## Task details
Across the listing below, count the lines containing "projected". Answer with that number only.
BEGIN Source data
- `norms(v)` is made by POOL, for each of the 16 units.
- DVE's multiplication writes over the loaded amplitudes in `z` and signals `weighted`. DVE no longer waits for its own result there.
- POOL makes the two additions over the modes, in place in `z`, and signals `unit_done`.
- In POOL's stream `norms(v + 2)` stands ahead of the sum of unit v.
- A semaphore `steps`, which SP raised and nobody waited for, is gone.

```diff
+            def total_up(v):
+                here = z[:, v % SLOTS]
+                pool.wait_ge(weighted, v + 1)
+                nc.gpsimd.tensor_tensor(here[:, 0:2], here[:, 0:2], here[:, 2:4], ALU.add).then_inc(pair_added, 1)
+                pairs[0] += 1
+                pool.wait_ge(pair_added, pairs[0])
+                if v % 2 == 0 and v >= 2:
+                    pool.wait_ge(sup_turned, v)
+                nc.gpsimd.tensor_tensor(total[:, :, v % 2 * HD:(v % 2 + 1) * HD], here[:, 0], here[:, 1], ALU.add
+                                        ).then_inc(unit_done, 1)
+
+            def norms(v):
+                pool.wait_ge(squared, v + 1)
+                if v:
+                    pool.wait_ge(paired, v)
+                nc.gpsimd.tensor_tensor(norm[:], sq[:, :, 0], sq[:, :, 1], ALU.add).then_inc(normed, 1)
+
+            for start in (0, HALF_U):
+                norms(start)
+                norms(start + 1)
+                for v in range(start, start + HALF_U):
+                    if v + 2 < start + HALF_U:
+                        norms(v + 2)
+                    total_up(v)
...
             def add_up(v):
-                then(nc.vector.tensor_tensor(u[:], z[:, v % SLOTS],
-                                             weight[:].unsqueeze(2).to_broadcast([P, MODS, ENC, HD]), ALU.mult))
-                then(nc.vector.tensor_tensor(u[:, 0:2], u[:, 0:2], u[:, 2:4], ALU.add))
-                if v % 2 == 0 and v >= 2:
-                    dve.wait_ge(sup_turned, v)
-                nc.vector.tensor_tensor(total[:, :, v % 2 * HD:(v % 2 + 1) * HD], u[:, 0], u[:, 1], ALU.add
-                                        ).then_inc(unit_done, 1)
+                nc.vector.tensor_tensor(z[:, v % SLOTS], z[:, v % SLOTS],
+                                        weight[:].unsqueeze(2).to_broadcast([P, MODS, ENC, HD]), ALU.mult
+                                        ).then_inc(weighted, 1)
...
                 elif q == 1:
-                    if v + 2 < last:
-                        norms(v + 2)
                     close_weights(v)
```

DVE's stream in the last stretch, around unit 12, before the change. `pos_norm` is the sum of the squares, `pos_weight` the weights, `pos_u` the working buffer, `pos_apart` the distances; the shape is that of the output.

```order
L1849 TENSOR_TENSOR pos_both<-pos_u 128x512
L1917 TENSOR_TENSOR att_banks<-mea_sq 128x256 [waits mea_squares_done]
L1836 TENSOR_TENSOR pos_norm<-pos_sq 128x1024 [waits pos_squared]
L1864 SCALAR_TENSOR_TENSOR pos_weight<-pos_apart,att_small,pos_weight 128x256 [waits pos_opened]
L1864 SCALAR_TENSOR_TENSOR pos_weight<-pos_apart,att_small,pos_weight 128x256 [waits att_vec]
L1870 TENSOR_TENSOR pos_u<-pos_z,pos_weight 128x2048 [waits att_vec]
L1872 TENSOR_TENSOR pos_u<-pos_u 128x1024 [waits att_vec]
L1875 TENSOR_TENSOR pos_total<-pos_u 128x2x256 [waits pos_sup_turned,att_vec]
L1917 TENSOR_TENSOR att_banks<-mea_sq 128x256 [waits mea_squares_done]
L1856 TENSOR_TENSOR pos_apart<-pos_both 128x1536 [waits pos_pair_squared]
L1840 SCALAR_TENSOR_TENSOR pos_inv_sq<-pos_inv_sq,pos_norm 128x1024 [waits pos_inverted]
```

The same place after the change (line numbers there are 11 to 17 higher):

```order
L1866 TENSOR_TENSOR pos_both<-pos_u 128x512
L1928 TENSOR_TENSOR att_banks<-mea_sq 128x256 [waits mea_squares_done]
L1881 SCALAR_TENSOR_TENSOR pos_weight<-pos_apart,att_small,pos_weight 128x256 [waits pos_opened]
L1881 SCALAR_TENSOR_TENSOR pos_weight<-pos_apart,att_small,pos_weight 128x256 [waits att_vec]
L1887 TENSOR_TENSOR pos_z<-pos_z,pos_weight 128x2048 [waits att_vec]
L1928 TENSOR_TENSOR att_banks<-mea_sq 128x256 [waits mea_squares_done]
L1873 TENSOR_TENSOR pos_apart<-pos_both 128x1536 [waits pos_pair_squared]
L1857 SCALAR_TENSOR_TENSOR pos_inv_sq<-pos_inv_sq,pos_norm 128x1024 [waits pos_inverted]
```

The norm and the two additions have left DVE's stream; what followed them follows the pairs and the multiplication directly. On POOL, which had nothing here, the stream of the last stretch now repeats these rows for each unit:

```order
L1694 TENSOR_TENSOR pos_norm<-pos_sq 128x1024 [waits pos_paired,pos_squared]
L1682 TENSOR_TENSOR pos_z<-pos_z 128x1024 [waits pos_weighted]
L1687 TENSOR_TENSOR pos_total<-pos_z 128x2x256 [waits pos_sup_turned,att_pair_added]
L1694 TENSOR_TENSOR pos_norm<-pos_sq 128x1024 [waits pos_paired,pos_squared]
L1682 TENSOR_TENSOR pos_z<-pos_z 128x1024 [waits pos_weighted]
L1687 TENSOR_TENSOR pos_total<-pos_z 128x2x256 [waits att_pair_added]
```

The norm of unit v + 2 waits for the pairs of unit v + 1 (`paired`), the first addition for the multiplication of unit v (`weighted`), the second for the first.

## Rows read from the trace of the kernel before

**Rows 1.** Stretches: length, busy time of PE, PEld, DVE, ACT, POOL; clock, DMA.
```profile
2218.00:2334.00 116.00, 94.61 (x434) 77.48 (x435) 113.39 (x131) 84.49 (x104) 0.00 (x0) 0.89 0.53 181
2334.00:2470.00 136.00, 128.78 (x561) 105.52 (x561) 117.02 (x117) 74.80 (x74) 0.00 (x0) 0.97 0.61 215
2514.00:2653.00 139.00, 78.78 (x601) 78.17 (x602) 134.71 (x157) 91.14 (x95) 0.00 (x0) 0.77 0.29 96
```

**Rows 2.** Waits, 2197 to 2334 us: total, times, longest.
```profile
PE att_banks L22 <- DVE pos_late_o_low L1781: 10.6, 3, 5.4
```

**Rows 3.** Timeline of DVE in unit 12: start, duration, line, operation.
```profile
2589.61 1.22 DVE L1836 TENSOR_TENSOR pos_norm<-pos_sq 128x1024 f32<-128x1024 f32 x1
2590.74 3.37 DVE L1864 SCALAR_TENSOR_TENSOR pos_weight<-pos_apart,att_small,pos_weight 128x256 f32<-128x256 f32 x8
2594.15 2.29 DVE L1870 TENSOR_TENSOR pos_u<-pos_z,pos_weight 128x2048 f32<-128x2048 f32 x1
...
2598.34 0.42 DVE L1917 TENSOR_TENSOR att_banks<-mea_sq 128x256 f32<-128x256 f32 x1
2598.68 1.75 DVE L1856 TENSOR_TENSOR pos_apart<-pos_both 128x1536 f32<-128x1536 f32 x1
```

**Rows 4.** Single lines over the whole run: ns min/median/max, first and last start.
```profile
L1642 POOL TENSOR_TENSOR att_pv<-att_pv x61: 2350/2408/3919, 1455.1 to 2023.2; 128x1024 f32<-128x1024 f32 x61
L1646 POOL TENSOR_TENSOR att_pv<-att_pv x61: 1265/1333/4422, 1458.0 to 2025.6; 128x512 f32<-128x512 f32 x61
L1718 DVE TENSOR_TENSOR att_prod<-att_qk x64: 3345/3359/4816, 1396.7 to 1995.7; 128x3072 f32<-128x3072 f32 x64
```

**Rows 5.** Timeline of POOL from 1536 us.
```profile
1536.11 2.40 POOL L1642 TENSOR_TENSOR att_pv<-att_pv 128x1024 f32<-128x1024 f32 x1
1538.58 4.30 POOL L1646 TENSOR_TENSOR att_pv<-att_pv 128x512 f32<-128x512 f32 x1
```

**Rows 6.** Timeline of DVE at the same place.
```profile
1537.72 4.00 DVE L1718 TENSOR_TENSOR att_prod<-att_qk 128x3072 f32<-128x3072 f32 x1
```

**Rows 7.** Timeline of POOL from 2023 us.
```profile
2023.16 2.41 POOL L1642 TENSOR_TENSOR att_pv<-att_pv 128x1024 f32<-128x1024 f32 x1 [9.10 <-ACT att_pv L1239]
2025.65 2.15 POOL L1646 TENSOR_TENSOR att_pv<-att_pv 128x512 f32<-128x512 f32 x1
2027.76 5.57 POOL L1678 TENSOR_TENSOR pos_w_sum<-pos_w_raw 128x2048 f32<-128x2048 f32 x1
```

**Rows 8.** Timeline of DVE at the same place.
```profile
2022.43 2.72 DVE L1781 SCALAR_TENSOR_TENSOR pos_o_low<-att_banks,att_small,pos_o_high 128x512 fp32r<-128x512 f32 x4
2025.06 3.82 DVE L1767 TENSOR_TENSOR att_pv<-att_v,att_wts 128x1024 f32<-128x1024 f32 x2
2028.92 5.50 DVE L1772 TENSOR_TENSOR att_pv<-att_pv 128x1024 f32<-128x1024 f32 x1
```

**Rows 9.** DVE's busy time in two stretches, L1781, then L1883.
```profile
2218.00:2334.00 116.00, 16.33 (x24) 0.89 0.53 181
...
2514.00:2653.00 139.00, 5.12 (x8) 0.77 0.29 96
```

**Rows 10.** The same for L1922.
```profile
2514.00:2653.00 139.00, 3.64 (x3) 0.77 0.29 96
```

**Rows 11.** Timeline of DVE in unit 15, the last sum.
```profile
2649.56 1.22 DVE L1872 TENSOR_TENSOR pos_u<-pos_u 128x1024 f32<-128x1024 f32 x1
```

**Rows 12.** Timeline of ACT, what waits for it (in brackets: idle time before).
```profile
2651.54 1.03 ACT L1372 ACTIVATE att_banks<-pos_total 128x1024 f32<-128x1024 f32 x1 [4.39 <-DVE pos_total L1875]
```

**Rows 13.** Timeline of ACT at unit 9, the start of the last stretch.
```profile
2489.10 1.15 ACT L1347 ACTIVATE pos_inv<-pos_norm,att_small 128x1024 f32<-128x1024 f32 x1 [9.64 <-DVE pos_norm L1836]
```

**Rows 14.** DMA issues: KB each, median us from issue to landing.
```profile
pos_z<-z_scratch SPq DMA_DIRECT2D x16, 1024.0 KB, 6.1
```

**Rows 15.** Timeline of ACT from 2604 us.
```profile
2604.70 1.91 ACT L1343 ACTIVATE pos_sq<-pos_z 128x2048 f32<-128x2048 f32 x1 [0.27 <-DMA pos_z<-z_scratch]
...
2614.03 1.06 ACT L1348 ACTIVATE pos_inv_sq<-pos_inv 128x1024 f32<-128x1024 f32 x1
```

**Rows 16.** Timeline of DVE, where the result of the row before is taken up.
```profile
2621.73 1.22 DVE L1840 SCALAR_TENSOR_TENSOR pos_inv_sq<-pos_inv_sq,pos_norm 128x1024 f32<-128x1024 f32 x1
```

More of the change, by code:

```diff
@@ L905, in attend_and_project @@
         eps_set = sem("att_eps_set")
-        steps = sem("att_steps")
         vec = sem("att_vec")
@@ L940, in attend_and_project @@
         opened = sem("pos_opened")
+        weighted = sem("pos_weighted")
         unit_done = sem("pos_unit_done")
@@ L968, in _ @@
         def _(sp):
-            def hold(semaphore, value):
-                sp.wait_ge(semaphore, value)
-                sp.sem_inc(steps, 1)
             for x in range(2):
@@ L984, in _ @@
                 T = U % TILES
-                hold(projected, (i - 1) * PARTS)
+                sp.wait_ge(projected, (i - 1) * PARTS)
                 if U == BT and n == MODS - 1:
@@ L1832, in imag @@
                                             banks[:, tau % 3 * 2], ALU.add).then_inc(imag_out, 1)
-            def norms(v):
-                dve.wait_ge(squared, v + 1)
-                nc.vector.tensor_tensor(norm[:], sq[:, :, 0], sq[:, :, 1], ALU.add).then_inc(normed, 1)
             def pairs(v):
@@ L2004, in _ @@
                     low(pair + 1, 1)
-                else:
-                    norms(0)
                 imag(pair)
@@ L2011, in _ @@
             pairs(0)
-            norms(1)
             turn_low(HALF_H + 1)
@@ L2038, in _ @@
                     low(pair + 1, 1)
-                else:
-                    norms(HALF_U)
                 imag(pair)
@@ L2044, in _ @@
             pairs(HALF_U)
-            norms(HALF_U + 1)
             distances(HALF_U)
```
END Source data
## Written solution
2